● WHAT THE TASK ASKS
Below is a listing. Write out exactly its lines between the one holding "The forecast's parts" and the one holding "- Splits of", inclusive.

Segment Start: SOURCE MATERIAL

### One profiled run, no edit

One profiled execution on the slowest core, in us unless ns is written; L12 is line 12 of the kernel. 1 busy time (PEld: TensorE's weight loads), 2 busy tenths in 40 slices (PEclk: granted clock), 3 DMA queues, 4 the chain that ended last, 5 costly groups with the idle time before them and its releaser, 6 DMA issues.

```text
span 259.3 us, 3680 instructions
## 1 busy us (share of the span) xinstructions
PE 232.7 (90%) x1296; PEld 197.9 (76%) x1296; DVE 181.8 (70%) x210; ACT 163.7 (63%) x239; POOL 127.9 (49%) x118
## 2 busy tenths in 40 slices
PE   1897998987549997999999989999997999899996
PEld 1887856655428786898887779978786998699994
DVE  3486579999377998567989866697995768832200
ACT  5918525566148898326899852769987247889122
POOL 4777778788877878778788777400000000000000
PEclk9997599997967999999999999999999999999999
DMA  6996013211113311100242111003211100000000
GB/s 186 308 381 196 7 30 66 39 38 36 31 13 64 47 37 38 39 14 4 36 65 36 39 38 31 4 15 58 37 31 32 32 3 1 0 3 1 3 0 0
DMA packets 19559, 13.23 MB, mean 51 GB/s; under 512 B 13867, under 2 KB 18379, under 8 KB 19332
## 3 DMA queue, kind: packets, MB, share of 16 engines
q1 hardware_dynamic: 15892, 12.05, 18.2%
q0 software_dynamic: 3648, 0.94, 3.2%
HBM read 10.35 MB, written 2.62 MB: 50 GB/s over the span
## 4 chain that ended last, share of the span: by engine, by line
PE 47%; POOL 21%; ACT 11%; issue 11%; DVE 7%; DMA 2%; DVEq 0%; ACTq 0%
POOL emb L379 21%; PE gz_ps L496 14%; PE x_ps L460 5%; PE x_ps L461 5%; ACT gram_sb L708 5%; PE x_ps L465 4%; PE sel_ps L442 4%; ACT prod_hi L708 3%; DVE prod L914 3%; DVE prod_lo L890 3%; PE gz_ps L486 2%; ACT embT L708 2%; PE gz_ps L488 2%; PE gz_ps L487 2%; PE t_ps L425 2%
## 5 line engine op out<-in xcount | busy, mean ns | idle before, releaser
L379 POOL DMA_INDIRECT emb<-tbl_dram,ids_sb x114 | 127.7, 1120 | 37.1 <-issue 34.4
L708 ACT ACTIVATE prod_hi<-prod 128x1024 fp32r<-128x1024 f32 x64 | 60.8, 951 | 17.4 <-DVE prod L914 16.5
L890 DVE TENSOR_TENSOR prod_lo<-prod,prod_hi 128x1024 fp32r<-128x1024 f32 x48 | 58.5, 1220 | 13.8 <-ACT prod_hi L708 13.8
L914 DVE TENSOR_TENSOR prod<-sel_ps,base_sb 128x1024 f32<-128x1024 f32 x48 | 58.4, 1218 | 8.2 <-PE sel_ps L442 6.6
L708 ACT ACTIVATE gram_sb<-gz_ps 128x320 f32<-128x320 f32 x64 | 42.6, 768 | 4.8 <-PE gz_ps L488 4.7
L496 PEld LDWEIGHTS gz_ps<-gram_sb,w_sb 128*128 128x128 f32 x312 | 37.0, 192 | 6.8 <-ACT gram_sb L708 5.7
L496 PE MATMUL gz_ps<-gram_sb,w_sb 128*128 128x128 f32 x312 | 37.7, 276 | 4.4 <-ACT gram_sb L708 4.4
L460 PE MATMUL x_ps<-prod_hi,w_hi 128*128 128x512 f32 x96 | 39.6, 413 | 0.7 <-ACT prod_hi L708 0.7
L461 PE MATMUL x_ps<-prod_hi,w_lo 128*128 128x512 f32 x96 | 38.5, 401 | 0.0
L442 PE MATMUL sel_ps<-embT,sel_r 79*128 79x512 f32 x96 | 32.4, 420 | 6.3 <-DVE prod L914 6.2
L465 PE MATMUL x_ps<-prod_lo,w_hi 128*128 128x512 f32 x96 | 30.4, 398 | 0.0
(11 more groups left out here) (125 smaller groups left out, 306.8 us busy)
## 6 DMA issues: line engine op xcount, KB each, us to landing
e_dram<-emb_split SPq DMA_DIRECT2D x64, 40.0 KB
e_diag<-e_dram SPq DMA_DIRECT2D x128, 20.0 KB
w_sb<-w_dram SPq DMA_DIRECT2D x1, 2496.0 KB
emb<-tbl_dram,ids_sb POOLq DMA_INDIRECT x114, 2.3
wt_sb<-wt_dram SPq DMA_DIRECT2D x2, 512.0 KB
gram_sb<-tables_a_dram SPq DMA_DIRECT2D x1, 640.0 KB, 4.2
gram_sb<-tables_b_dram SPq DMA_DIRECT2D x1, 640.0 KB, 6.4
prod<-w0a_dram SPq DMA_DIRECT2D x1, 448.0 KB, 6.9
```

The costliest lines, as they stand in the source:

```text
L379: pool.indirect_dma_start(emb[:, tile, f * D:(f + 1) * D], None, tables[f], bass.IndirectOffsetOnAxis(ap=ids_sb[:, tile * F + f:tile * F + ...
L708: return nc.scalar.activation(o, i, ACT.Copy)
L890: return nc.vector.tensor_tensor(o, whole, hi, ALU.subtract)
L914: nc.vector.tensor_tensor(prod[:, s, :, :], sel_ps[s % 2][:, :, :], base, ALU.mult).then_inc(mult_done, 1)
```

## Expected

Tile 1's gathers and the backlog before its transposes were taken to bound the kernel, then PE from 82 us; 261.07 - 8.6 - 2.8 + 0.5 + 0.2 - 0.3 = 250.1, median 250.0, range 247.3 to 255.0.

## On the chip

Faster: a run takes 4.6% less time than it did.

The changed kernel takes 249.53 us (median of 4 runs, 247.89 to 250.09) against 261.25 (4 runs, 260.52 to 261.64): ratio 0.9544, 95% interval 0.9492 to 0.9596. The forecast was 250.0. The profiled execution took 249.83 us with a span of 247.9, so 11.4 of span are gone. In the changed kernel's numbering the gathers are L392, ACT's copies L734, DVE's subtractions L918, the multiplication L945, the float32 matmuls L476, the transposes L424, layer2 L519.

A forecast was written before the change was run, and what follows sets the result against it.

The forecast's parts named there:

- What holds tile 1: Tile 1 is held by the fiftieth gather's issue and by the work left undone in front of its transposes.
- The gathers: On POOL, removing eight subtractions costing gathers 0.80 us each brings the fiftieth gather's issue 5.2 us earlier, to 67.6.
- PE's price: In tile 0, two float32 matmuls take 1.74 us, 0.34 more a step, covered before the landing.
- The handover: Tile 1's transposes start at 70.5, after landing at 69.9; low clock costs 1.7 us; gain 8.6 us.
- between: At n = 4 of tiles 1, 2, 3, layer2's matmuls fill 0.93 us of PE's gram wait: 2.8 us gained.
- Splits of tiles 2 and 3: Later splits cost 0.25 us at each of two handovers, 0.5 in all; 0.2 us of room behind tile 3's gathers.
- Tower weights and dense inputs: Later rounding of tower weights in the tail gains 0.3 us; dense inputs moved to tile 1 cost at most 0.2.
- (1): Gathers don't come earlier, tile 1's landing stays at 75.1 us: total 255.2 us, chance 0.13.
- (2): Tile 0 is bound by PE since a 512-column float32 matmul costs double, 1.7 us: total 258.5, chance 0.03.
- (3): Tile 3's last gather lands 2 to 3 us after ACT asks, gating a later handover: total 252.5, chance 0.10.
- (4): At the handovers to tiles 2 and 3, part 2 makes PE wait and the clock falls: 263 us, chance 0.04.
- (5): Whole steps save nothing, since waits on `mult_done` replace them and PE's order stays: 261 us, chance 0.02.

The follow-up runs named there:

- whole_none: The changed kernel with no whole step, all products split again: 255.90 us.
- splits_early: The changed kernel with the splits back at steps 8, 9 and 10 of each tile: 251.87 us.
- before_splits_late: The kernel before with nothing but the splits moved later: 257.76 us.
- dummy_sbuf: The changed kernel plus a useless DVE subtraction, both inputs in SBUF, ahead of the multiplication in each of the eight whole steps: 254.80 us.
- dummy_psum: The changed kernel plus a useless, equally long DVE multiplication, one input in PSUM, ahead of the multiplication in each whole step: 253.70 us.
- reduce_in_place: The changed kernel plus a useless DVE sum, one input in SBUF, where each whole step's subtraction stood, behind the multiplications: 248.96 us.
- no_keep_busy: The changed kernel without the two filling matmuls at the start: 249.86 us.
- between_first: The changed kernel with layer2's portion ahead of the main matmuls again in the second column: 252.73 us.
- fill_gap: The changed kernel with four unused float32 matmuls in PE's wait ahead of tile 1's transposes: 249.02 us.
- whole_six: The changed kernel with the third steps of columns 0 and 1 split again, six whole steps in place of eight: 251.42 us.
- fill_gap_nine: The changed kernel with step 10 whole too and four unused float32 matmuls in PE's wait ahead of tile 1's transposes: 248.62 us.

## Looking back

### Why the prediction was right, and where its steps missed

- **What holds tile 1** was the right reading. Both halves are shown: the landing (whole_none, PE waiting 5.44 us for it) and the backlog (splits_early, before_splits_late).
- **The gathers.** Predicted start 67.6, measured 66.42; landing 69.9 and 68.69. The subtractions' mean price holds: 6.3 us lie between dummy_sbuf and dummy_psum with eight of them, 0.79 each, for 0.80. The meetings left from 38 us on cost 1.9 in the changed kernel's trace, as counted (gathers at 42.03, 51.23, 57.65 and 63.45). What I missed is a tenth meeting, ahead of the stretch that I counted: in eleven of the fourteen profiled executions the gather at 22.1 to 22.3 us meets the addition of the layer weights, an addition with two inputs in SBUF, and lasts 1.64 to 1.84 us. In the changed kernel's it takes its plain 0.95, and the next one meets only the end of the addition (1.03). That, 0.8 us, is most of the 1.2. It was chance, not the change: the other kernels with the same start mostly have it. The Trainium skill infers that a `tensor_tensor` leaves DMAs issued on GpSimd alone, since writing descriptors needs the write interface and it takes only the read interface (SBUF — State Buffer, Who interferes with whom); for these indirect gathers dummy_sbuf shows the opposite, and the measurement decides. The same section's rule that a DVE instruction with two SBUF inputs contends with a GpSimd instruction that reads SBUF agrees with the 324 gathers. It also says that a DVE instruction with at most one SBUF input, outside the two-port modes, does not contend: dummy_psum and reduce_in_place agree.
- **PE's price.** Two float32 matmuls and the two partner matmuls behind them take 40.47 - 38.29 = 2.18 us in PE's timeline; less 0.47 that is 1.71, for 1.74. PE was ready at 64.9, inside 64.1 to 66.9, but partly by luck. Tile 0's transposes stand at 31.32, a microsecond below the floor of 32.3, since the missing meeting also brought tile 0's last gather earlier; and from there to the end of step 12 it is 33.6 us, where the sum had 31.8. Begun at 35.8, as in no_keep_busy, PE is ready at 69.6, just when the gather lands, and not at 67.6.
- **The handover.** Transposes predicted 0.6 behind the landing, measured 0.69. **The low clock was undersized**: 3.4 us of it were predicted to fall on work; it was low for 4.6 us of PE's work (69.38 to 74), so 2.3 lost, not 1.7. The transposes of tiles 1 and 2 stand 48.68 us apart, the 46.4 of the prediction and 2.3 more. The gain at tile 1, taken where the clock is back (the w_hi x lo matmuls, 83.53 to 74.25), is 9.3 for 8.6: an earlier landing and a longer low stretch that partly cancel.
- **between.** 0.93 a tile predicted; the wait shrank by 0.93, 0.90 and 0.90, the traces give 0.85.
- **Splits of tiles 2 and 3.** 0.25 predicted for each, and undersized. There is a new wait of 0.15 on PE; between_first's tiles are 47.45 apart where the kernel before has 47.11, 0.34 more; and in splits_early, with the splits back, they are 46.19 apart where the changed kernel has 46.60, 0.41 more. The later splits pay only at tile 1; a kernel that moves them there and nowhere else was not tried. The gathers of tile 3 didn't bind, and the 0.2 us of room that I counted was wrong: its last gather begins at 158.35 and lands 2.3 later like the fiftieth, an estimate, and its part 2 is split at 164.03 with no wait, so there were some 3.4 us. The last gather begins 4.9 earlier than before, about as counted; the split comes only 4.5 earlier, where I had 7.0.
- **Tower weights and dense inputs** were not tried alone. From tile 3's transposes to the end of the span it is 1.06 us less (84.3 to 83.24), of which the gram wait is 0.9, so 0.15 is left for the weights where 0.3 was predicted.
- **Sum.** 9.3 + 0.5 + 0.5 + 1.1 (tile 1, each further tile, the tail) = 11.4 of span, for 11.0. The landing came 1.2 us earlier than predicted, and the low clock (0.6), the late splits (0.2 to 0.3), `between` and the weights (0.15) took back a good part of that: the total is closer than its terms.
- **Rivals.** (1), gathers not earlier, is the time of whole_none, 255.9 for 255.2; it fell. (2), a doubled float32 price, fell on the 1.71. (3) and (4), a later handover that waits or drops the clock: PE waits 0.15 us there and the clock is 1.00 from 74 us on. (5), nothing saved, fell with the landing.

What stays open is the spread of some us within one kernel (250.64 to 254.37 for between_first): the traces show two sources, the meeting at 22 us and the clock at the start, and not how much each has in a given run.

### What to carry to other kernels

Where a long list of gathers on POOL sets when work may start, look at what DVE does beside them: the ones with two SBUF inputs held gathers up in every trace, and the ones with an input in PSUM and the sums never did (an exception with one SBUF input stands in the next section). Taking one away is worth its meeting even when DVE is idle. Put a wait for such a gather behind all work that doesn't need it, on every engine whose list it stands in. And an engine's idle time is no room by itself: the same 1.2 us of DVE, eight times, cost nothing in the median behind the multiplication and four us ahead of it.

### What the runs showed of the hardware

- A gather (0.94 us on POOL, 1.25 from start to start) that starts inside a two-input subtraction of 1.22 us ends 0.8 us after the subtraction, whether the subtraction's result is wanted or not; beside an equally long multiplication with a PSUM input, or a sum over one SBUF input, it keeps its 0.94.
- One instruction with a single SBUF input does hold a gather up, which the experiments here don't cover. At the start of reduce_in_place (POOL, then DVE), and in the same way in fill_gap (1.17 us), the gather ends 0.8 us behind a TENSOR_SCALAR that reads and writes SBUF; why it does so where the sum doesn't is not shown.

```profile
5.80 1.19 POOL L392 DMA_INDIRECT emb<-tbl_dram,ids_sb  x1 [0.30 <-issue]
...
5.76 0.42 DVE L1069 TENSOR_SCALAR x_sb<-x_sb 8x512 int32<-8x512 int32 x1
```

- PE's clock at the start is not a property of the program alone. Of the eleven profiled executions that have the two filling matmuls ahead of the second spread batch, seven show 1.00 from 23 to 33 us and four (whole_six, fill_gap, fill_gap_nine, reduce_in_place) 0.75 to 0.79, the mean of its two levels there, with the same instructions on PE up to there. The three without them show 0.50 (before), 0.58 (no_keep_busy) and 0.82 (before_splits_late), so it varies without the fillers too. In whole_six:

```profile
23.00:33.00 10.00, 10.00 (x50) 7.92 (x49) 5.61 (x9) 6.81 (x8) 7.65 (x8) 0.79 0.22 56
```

Segment End: SOURCE MATERIAL

● RESPONSE
The forecast's parts named there:

- What holds tile 1: Tile 1 is held by the fiftieth gather's issue and by the work left undone in front of its transposes.
- The gathers: On POOL, removing eight subtractions costing gathers 0.80 us each brings the fiftieth gather's issue 5.2 us earlier, to 67.6.
- PE's price: In tile 0, two float32 matmuls take 1.74 us, 0.34 more a step, covered before the landing.
- The handover: Tile 1's transposes start at 70.5, after landing at 69.9; low clock costs 1.7 us; gain 8.6 us.
- between: At n = 4 of tiles 1, 2, 3, layer2's matmuls fill 0.93 us of PE's gram wait: 2.8 us gained.
- Splits of tiles 2 and 3: Later splits cost 0.25 us at each of two handovers, 0.5 in all; 0.2 us of room behind tile 3's gathers.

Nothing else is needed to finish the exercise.